Nigerian town's mosques attacked; 97 die

MAIDUGURI, Nigeria -- Boko Haram extremists gunned down nearly 100 Muslims who were praying in mosques in a northeast Nigerian town in observance of the holy month of Ramadan, a government official and a self-defense-force fighter said Thursday.

The attack Wednesday night on the town of Kukawa came the day after the Islamic extremist group attacked a village 22 miles away and killed another 48 men and boys, according to witnesses who counted the dead.

The people of Kukawa were in several mosques, praying ahead of breaking their day-long Ramadan fast, when the extremists attacked. They killed 97 people, mainly men, according to self-defense-force spokesman Abbas Gava and a senior government official who spoke on condition of anonymity because he is not authorized to give information to reporters.

Gava said his group's fighters in Kukawa said some militants also broke into people's homes, killing women and children as they prepared the evening meal.

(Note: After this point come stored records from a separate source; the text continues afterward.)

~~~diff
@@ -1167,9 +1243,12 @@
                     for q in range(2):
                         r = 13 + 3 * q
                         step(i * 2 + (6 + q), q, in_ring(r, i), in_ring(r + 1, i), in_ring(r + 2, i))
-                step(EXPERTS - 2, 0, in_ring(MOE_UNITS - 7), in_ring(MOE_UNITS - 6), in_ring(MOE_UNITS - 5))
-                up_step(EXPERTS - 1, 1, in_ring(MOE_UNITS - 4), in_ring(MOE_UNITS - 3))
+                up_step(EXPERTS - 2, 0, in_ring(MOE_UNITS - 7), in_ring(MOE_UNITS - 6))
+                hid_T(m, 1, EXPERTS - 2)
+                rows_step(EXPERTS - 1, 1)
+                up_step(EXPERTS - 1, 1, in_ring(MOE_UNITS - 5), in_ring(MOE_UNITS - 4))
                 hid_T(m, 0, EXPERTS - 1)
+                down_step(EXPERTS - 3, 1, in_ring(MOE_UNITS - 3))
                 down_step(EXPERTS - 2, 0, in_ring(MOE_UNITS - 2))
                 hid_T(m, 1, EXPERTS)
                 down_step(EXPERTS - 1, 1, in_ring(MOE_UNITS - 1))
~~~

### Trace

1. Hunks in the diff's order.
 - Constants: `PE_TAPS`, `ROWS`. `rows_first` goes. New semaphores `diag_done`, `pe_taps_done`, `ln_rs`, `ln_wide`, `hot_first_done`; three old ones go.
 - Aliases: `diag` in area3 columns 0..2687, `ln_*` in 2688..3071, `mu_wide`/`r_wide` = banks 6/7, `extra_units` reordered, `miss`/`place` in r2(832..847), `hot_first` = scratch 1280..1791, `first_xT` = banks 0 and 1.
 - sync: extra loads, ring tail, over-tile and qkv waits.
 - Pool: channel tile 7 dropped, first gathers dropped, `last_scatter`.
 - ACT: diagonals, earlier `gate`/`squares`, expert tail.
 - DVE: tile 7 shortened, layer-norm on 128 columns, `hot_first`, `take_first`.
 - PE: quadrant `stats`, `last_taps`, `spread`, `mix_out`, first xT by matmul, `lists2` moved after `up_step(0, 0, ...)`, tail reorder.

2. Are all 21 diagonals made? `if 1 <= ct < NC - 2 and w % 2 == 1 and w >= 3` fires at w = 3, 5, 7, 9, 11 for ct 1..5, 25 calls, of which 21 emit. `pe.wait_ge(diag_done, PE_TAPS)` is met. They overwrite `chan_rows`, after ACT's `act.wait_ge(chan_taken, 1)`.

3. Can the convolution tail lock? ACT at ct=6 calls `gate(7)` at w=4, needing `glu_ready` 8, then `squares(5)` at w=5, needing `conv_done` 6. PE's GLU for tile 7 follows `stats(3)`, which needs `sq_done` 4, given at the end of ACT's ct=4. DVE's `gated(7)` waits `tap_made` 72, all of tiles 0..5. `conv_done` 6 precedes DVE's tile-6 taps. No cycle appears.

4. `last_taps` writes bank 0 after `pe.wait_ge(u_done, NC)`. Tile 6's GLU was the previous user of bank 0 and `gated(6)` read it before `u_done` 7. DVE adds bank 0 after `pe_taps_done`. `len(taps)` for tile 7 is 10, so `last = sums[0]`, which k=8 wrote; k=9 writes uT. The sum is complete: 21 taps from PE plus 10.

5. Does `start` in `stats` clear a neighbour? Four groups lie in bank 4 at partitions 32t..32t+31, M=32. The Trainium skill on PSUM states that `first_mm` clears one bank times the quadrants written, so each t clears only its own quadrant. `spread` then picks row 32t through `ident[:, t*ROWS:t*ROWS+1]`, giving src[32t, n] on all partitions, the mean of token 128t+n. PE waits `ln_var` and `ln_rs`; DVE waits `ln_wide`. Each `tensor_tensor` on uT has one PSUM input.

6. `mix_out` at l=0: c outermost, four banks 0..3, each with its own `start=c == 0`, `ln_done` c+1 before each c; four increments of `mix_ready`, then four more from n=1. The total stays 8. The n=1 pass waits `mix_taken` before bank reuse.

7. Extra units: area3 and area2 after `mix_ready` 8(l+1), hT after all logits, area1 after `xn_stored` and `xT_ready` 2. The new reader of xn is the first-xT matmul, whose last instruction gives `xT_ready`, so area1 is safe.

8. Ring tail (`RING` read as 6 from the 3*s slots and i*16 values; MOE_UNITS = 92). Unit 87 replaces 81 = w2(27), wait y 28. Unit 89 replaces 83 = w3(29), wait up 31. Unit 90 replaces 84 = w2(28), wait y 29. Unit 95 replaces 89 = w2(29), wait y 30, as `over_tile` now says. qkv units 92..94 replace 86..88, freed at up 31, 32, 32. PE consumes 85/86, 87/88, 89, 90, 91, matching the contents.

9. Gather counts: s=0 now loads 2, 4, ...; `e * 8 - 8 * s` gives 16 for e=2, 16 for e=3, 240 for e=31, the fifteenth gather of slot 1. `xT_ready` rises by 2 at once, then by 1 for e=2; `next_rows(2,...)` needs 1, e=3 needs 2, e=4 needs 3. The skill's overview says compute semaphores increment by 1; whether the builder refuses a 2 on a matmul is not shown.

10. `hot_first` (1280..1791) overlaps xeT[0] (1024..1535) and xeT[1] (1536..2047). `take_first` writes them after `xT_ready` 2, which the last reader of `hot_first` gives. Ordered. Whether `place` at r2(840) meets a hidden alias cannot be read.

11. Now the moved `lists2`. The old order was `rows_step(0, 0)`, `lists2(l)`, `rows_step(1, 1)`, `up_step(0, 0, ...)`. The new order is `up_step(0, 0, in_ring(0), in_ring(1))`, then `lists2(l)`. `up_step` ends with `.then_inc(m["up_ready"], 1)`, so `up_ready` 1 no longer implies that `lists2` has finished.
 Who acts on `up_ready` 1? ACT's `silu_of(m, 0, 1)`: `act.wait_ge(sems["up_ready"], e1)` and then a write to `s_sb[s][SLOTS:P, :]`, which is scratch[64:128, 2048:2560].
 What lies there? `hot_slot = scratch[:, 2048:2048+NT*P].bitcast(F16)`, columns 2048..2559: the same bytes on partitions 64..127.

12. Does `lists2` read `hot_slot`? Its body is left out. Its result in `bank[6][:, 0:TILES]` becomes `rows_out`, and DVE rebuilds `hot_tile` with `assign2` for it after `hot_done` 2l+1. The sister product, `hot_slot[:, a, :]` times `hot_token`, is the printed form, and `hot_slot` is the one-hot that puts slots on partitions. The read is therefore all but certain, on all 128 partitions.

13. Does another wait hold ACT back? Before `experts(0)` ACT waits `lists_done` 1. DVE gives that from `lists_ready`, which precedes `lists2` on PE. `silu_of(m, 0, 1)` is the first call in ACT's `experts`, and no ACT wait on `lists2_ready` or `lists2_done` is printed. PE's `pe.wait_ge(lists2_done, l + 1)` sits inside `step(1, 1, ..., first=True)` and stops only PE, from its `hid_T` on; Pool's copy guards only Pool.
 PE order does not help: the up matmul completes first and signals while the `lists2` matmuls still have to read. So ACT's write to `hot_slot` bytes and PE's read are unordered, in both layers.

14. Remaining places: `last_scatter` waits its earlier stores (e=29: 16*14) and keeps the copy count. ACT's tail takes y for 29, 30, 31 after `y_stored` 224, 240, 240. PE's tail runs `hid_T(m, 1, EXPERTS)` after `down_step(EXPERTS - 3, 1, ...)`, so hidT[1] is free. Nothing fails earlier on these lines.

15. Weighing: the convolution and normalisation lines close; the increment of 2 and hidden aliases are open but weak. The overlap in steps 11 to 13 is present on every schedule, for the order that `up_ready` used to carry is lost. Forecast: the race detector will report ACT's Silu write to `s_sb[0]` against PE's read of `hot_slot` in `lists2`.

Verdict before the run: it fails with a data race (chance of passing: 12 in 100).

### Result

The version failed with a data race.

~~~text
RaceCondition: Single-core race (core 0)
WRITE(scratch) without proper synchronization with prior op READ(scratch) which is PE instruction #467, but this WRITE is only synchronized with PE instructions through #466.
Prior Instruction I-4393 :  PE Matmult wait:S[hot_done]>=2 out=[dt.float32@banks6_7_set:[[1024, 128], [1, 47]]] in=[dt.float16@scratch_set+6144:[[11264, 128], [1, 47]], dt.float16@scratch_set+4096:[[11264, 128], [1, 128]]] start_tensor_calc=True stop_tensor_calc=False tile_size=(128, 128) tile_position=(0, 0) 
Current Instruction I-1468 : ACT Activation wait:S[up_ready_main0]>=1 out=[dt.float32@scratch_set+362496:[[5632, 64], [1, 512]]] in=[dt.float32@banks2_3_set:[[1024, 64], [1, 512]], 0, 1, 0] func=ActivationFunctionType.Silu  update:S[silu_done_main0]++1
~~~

Kukawa is 110 miles northeast of Maiduguri, the biggest city in northeast Nigeria and the birthplace of Boko Haram.

The extremist group often defiles mosques where it believes clerics espouse too moderate a form of Islam.

Wednesday's attack followed a directive from the Islamic State extremist group for fighters to increase attacks during Ramadan. Boko Haram this year became the Islamic State group's West African ally.

On Tuesday night, the extremists invaded the village of Mussaram, ordered men and women to separate and then opened fire on the men and boys, witnesses said.

On Monday, two suicide bombers blew themselves up prematurely in a village outside Maiduguri an hour before the arrival of Nigerian Vice President Yemi Osinbanjo. He visited some of the hundreds of thousands of people displaced by the 5-year-old Islamic uprising that has killed more than 13,000 people.